Sam Beck, MS, CGC, genetic counselor at Huntsman Cancer Institute, answers questions about prostate cancer.
Is prostate cancer genetic?
When someone has an aggressive type of prostate cancer—meaning it forms, grows, and spreads quickly—there is about a 10% chance it is inherited. This means the person has a change in their genes, or a mutation, that put them at higher risk for prostate cancer since they were born. Knowing a person's prostate cancer has a hereditary cause can change treatment and impact family members.
Do I need genetic testing if I have prostate cancer?
This is a great question to ask your doctor. Most people with aggressive prostate cancer are recommended for genetic testing to see if their prostate cancer is inherited. Also, all people who have a strong family history of prostate, breast, ovarian, pancreatic, colon, or other cancers would benefit from genetic testing.
Why does a family history of cancers that aren't prostate matter if I have prostate cancer?
Having a genetic change, or mutation, can put people at increased risk for many different cancers.
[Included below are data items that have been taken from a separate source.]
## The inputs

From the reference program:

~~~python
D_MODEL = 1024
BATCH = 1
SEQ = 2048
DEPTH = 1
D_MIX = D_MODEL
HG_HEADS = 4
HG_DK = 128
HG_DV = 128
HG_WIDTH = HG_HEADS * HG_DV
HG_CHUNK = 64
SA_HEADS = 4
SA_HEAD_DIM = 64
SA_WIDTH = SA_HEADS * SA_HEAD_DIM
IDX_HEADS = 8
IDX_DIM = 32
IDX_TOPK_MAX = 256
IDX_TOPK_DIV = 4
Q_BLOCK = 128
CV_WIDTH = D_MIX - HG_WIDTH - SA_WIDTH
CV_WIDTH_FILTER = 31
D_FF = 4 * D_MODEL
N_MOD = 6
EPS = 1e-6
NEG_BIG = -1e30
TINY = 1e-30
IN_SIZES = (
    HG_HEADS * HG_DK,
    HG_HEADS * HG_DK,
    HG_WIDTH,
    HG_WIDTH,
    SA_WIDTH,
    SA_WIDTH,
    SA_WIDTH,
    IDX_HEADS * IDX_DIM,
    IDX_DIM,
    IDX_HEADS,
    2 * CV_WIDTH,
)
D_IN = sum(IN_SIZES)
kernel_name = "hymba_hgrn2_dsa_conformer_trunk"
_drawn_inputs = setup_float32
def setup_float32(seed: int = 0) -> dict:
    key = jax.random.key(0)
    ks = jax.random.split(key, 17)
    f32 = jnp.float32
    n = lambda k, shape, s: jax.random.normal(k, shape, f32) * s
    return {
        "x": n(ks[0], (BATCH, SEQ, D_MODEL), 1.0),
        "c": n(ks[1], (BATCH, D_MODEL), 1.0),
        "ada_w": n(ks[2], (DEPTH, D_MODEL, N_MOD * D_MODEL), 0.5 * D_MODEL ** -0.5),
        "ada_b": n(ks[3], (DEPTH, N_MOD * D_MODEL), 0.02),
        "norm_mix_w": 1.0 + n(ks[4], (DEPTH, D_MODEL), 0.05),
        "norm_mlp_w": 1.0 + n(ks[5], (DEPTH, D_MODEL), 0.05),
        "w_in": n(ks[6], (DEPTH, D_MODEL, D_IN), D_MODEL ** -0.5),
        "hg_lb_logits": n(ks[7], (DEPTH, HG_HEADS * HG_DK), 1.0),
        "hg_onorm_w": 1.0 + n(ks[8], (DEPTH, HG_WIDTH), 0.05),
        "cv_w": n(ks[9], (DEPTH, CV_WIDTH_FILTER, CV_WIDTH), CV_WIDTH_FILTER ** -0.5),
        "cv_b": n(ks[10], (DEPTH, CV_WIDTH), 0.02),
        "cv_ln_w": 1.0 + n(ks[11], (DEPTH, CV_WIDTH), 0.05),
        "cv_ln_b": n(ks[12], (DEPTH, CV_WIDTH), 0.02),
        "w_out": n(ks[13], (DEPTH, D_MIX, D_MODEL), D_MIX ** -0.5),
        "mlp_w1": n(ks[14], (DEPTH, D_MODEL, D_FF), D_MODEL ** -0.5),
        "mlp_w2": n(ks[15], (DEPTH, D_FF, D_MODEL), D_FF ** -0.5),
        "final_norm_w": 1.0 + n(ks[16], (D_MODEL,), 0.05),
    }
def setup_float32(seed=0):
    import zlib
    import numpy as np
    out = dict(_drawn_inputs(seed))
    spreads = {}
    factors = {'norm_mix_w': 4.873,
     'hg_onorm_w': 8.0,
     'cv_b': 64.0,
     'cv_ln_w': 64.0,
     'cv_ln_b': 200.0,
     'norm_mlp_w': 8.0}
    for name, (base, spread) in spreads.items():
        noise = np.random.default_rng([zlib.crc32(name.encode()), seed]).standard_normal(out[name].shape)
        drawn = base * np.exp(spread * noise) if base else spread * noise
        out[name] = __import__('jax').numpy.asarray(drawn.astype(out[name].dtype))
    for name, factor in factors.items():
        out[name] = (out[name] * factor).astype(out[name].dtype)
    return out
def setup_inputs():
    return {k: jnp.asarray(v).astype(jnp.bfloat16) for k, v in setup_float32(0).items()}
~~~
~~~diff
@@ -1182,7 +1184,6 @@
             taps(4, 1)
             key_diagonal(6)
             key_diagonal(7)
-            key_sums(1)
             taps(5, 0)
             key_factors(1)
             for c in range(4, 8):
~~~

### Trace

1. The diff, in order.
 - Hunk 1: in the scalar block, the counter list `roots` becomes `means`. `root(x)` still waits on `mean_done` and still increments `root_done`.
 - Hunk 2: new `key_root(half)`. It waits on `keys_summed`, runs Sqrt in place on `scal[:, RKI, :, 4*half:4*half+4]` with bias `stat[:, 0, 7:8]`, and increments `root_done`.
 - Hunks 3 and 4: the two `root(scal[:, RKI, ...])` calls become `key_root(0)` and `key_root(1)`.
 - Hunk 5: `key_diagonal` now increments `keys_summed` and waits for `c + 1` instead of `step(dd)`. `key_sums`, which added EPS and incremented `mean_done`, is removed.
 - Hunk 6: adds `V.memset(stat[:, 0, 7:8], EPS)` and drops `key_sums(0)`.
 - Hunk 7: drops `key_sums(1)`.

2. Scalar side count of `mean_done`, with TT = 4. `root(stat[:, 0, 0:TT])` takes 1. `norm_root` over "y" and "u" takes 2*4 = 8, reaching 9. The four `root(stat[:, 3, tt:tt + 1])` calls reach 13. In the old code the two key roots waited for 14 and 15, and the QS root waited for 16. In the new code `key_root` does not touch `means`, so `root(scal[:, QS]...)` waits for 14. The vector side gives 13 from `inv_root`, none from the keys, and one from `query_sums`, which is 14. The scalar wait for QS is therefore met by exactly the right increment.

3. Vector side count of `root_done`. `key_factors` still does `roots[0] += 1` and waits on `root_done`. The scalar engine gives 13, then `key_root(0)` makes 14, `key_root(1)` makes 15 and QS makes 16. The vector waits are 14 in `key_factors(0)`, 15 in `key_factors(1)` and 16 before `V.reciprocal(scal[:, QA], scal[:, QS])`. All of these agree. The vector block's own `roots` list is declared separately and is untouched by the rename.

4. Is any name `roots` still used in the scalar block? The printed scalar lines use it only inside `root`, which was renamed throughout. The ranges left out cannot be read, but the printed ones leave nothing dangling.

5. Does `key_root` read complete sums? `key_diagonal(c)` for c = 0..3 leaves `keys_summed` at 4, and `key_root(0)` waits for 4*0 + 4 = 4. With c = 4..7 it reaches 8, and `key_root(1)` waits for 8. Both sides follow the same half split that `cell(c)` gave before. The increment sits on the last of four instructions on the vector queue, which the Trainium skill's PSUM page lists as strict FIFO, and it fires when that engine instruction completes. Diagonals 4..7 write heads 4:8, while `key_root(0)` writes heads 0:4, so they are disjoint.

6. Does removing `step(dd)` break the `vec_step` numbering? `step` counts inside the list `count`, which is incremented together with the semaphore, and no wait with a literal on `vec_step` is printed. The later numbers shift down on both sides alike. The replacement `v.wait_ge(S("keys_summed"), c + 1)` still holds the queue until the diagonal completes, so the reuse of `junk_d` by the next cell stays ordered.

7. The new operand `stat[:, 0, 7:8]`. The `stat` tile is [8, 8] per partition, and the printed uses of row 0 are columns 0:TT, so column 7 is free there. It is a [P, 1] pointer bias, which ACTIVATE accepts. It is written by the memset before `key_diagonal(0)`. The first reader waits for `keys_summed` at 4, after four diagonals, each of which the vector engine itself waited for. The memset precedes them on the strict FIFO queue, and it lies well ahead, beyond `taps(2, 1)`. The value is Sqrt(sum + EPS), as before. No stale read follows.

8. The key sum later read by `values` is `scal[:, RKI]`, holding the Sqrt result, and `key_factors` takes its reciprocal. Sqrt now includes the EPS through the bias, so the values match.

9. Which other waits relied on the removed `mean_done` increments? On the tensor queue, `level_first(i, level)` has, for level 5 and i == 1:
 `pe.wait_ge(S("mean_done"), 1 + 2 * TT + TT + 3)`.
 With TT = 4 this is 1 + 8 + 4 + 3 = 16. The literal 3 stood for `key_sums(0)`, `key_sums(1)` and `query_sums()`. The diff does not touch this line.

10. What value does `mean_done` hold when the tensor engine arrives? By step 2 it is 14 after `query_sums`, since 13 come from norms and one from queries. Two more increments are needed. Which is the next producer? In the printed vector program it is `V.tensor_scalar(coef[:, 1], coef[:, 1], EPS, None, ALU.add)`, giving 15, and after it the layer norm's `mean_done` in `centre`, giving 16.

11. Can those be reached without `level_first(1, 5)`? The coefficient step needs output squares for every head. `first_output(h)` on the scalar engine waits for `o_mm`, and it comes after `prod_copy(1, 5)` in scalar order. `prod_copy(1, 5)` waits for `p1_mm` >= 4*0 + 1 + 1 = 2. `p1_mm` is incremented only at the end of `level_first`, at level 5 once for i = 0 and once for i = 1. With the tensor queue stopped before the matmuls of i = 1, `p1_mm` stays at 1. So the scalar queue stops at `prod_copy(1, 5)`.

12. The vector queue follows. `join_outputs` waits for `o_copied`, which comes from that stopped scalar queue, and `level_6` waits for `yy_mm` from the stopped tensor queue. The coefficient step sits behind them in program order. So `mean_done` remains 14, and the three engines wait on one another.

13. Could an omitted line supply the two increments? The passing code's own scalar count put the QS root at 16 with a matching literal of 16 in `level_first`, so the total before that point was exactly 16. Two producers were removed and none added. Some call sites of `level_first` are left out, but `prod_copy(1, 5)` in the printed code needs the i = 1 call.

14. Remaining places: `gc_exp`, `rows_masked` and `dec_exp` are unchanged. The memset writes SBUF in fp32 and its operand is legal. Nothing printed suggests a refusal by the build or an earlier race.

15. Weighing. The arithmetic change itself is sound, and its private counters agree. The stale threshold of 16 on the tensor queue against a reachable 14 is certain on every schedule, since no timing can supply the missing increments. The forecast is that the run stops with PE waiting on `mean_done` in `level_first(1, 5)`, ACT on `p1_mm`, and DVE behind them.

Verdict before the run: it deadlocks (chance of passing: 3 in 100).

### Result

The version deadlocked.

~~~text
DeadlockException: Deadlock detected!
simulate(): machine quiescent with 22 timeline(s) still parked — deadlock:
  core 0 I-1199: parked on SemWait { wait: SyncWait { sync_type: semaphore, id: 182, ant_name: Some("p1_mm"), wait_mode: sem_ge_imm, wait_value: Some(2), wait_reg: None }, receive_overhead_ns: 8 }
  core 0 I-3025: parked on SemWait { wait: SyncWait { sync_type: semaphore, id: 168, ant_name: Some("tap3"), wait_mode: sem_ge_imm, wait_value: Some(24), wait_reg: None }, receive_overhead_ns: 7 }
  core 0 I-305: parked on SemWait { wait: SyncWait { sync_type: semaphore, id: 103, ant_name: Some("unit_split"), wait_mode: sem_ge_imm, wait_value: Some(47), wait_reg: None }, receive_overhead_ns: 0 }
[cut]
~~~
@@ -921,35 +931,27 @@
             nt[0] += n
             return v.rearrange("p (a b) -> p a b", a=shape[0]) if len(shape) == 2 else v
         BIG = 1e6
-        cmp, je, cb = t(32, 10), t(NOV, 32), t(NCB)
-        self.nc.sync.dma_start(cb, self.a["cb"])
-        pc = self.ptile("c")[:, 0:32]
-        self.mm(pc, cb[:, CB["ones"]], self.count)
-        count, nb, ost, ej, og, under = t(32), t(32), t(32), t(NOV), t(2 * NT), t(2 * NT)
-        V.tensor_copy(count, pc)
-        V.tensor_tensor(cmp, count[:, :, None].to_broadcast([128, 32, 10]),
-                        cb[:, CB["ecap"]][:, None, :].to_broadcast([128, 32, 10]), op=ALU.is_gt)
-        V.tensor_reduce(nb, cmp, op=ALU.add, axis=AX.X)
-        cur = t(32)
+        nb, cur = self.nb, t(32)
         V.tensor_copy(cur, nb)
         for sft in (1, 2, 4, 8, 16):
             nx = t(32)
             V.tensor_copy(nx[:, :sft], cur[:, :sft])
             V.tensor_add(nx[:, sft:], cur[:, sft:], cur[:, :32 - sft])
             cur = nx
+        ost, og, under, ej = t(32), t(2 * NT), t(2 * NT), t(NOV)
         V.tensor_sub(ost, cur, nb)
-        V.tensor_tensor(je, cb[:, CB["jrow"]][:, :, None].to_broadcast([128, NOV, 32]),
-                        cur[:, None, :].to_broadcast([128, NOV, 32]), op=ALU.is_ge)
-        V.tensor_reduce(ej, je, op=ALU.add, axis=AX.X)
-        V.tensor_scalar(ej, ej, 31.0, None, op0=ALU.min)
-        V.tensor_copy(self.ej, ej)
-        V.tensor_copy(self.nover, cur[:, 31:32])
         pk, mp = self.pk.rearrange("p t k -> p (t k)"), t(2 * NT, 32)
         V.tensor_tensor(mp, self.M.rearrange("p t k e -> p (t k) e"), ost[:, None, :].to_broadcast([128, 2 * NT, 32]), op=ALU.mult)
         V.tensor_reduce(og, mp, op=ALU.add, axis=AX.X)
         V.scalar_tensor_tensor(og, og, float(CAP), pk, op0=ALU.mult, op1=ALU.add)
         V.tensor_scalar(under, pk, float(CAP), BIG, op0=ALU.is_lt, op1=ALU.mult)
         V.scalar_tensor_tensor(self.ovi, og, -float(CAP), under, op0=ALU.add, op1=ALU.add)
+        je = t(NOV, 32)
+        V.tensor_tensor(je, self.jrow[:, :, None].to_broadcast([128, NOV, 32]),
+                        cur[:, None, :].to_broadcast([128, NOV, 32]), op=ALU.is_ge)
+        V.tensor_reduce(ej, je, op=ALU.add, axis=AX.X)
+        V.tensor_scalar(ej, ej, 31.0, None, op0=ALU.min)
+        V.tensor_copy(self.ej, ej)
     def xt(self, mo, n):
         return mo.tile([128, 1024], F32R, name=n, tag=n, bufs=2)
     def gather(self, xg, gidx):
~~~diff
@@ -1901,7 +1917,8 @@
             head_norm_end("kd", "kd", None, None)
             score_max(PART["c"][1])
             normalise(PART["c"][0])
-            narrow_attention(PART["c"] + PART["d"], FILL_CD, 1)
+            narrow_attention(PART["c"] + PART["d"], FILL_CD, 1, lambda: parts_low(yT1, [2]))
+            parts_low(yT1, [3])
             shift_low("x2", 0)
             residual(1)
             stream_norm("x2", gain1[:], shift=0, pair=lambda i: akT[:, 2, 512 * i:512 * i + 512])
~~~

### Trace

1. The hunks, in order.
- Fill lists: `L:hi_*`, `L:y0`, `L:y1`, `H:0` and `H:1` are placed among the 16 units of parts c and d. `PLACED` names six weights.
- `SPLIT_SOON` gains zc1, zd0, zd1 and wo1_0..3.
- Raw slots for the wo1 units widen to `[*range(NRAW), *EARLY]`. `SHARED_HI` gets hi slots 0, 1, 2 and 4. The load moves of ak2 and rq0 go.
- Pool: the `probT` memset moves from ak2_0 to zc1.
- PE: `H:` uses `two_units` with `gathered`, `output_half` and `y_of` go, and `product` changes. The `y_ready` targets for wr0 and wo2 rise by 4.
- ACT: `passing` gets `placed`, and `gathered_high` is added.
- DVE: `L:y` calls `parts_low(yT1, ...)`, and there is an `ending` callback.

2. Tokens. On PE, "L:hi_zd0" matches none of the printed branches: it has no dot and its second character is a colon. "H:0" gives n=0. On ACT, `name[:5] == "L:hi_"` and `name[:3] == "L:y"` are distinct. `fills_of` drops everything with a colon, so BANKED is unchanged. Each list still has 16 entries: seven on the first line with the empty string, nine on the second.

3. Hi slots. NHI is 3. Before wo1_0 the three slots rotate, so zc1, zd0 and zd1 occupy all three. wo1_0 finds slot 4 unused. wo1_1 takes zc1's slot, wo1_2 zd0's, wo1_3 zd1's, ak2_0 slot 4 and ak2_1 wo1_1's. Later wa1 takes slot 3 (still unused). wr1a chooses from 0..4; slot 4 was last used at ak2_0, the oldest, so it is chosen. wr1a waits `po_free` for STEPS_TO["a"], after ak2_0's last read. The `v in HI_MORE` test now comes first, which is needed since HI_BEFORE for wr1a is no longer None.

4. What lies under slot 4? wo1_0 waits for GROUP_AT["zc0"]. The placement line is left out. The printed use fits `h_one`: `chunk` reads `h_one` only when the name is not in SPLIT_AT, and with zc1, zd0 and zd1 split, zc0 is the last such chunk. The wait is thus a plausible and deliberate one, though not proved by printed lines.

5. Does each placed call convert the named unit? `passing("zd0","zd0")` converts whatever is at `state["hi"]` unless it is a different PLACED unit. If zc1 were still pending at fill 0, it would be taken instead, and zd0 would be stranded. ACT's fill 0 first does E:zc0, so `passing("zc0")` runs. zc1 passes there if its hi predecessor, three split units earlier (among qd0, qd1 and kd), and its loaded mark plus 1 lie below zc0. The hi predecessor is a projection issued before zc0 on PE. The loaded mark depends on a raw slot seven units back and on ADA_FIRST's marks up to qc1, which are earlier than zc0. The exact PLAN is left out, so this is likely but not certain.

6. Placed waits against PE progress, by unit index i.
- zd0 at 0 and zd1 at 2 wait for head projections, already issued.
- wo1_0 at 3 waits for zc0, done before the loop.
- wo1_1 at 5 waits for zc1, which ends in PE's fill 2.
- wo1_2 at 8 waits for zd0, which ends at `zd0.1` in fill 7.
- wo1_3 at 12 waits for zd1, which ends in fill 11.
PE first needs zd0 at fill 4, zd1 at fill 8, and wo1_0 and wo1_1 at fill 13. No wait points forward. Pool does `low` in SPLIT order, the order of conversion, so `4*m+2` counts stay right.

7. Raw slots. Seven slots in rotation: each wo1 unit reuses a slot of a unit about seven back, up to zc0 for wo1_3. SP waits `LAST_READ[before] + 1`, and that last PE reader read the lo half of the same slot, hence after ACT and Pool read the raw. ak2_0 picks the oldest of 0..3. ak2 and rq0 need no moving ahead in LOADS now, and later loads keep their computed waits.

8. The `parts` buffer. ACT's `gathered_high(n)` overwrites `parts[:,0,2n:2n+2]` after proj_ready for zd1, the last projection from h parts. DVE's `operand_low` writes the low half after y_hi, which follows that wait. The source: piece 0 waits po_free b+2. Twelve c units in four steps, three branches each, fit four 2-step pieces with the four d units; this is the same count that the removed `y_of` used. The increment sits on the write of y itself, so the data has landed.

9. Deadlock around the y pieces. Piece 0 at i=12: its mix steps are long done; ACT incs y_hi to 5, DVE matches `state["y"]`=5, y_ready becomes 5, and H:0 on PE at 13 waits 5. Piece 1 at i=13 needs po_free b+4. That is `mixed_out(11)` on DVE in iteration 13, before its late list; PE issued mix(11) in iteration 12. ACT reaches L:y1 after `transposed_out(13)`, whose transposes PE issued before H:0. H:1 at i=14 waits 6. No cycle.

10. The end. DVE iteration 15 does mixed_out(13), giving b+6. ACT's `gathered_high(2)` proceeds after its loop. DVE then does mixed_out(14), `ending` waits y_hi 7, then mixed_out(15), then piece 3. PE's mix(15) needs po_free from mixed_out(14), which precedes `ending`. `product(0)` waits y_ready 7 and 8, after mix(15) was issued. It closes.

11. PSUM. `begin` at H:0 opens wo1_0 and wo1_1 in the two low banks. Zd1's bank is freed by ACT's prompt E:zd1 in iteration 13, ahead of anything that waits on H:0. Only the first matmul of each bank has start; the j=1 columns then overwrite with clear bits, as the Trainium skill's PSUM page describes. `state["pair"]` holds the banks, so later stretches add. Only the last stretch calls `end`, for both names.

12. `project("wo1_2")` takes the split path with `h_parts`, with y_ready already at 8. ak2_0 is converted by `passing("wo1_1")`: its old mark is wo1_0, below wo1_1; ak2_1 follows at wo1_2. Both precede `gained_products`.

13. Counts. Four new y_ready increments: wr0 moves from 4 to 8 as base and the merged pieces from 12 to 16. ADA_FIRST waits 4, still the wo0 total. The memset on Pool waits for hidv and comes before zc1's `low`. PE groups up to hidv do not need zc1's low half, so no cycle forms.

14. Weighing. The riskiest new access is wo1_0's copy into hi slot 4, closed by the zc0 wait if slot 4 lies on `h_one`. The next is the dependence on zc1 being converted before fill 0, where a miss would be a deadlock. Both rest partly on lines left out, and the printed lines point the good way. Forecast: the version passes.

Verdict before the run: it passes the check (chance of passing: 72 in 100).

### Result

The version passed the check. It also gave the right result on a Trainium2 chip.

If you have family members who have had breast, pancreatic, and prostate cancers, for example, it can be a sign of a hereditary cancer syndrome.
If prostate cancer is hereditary, does that mean only men are at risk?
This is a very common question, and the answer is no! People with mutations in the BRCA1 and BRCA2 genes can have an increased risk for breast, ovarian, prostate, and pancreatic cancer. If someone with prostate cancer has a BRCA mutation, then their children need genetic testing because they have a 50% chance of having the same mutation, and therefore a higher chance of breast, ovarian, prostate, or pancreatic cancer themselves.
If people with breasts and ovaries have a BRCA mutation, there are ways to detect cancer early and reduce cancer risk. For example, someone with a very high risk of breast cancer may get screenings such as mammograms and MRI each year, or choose risk-reducing surgery.
Our genetic counseling team at Huntsman Cancer Institute can be a great resource for more information. We work closely with you and your care team to ensure genetic testing is done.
What can I do if I have a strong family history of prostate cancer or a hereditary risk?
The Prostate Cancer Risk Clinic is a one-stop shop for people who need prostate cancer screening due to a strong family history or known hereditary risk, such as mutations in BRCA1, BRCA2, ATM, PALB2, CHEK2, and HOXB13 genes. Patients can review screening guidelines with a genetic counselor and a doctor and schedule appointments through this clinic.
For people who need breast or ovarian cancer screening, our Breast Cancer Risk Clinic is another option that allows us to provide screening and risk-reduction options.